▸ **INFORMATION**:

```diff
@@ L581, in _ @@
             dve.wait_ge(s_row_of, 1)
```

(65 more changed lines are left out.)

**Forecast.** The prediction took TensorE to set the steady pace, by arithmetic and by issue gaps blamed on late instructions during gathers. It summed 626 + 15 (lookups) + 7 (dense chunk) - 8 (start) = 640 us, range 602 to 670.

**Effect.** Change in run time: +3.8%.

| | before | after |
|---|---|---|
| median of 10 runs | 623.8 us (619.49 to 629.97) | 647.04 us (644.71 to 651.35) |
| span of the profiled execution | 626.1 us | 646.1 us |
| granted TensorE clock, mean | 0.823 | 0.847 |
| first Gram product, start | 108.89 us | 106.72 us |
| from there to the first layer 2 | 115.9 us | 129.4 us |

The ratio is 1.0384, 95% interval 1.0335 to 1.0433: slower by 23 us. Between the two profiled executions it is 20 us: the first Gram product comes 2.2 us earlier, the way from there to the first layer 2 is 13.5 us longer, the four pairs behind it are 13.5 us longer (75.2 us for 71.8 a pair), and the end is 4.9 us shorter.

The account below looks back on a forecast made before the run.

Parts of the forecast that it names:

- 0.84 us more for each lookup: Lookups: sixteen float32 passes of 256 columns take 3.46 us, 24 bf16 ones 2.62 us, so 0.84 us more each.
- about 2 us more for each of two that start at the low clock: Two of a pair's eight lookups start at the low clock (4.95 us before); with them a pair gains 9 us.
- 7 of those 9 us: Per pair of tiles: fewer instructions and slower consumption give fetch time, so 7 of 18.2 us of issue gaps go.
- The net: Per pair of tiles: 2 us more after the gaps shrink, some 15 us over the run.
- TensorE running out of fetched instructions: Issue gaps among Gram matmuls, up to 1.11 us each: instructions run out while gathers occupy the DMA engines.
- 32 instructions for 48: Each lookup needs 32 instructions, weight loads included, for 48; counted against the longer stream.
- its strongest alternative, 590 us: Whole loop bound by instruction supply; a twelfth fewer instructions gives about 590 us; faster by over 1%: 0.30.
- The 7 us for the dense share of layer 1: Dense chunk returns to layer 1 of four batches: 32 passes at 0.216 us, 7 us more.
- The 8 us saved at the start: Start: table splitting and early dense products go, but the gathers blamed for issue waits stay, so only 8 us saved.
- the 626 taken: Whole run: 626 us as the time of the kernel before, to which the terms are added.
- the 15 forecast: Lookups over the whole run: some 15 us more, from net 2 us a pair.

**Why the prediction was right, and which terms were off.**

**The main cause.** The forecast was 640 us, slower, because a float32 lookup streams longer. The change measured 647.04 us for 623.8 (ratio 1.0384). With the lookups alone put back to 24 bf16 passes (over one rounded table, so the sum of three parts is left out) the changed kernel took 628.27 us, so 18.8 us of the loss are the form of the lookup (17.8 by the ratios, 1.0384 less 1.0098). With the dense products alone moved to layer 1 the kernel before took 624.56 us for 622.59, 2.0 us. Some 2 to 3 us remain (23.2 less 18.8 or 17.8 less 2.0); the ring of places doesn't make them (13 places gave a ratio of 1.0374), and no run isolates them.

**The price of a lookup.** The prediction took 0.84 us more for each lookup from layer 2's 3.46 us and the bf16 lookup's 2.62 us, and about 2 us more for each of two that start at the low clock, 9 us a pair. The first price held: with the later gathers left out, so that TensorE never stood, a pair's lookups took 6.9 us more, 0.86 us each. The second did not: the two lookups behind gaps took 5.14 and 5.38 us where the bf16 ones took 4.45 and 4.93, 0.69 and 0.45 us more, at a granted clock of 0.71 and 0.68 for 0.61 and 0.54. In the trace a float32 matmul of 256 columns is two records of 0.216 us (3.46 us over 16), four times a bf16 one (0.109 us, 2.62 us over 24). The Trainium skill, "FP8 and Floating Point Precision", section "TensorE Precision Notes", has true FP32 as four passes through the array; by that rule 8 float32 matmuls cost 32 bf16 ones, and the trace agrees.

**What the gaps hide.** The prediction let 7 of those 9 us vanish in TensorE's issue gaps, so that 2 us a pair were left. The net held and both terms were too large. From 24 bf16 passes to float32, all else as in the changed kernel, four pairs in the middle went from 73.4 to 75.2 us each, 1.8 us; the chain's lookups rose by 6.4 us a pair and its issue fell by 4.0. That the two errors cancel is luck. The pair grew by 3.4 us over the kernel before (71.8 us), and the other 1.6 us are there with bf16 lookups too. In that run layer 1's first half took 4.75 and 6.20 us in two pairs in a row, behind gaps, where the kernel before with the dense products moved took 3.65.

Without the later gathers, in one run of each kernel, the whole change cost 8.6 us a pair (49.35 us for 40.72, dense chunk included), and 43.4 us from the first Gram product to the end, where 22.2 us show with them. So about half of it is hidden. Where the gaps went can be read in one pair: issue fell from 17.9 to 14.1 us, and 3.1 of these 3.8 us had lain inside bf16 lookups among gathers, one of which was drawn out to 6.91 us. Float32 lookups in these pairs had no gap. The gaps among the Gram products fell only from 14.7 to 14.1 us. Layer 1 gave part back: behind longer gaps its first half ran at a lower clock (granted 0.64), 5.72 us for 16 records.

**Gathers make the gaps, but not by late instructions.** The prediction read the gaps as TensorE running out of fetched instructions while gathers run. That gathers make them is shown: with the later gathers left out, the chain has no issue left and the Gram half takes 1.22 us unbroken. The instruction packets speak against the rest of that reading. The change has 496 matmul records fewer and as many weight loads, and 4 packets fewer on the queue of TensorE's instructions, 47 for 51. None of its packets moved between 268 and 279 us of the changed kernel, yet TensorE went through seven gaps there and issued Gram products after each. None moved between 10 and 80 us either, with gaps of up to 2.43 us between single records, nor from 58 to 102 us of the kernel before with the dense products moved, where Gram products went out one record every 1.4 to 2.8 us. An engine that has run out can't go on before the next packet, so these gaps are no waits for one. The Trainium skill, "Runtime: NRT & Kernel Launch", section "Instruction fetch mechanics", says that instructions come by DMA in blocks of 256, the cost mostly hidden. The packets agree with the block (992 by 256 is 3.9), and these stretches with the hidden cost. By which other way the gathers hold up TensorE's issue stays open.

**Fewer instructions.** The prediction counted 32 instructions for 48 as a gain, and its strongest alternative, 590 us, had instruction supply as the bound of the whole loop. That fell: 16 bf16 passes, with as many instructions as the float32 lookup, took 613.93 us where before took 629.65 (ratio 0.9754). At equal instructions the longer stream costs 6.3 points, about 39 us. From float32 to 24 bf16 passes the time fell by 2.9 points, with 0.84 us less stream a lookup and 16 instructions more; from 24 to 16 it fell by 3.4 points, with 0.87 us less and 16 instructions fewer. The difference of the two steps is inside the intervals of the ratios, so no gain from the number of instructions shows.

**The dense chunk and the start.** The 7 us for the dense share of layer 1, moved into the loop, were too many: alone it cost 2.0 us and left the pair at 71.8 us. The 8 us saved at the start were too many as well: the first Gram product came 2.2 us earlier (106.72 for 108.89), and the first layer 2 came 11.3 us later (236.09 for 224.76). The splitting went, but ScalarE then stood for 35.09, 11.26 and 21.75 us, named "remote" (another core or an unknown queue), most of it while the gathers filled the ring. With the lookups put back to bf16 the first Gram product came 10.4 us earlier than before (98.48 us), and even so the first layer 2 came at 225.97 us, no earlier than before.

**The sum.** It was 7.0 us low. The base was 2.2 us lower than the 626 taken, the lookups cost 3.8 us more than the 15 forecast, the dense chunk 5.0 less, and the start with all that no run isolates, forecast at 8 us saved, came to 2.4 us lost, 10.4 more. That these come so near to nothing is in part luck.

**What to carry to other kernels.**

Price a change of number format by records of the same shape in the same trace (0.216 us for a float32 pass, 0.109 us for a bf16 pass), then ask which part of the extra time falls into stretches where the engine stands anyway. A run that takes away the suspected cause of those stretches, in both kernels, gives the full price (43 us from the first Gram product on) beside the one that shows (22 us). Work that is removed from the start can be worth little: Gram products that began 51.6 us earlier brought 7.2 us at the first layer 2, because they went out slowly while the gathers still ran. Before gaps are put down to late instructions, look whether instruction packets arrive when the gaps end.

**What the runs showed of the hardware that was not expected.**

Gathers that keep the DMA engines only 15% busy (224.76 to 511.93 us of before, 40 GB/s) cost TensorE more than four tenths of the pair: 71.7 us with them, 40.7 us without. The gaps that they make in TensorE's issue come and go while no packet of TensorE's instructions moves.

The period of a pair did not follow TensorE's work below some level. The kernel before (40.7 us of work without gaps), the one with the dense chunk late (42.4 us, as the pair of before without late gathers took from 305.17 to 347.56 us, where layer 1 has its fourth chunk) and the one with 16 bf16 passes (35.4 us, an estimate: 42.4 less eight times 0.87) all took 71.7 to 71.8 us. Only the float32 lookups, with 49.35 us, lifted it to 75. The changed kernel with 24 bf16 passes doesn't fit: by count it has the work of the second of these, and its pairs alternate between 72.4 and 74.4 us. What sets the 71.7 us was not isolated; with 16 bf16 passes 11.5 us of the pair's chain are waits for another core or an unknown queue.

▸ **WHAT YOU HAVE TO DO**:
Among the entries above, the line containing "earlier than before.", the line containing "was not expected.**", and all lines between them are to be restated word for word; nothing else belongs in the reply.

▸ **SOLUTION TO THIS EXERCISE**:
**The dense chunk and the start.** The 7 us for the dense share of layer 1, moved into the loop, were too many: alone it cost 2.0 us and left the pair at 71.8 us. The 8 us saved at the start were too many as well: the first Gram product came 2.2 us earlier (106.72 for 108.89), and the first layer 2 came 11.3 us later (236.09 for 224.76). The splitting went, but ScalarE then stood for 35.09, 11.26 and 21.75 us, named "remote" (another core or an unknown queue), most of it while the gathers filled the ring. With the lookups put back to bf16 the first Gram product came 10.4 us earlier than before (98.48 us), and even so the first layer 2 came at 225.97 us, no earlier than before.

**The sum.** It was 7.0 us low. The base was 2.2 us lower than the 626 taken, the lookups cost 3.8 us more than the 15 forecast, the dense chunk 5.0 less, and the start with all that no run isolates, forecast at 8 us saved, came to 2.4 us lost, 10.4 more. That these come so near to nothing is in part luck.

**What to carry to other kernels.**

Price a change of number format by records of the same shape in the same trace (0.216 us for a float32 pass, 0.109 us for a bf16 pass), then ask which part of the extra time falls into stretches where the engine stands anyway. A run that takes away the suspected cause of those stretches, in both kernels, gives the full price (43 us from the first Gram product on) beside the one that shows (22 us). Work that is removed from the start can be worth little: Gram products that began 51.6 us earlier brought 7.2 us at the first layer 2, because they went out slowly while the gathers still ran. Before gaps are put down to late instructions, look whether instruction packets arrive when the gaps end.

**What the runs showed of the hardware that was not expected.**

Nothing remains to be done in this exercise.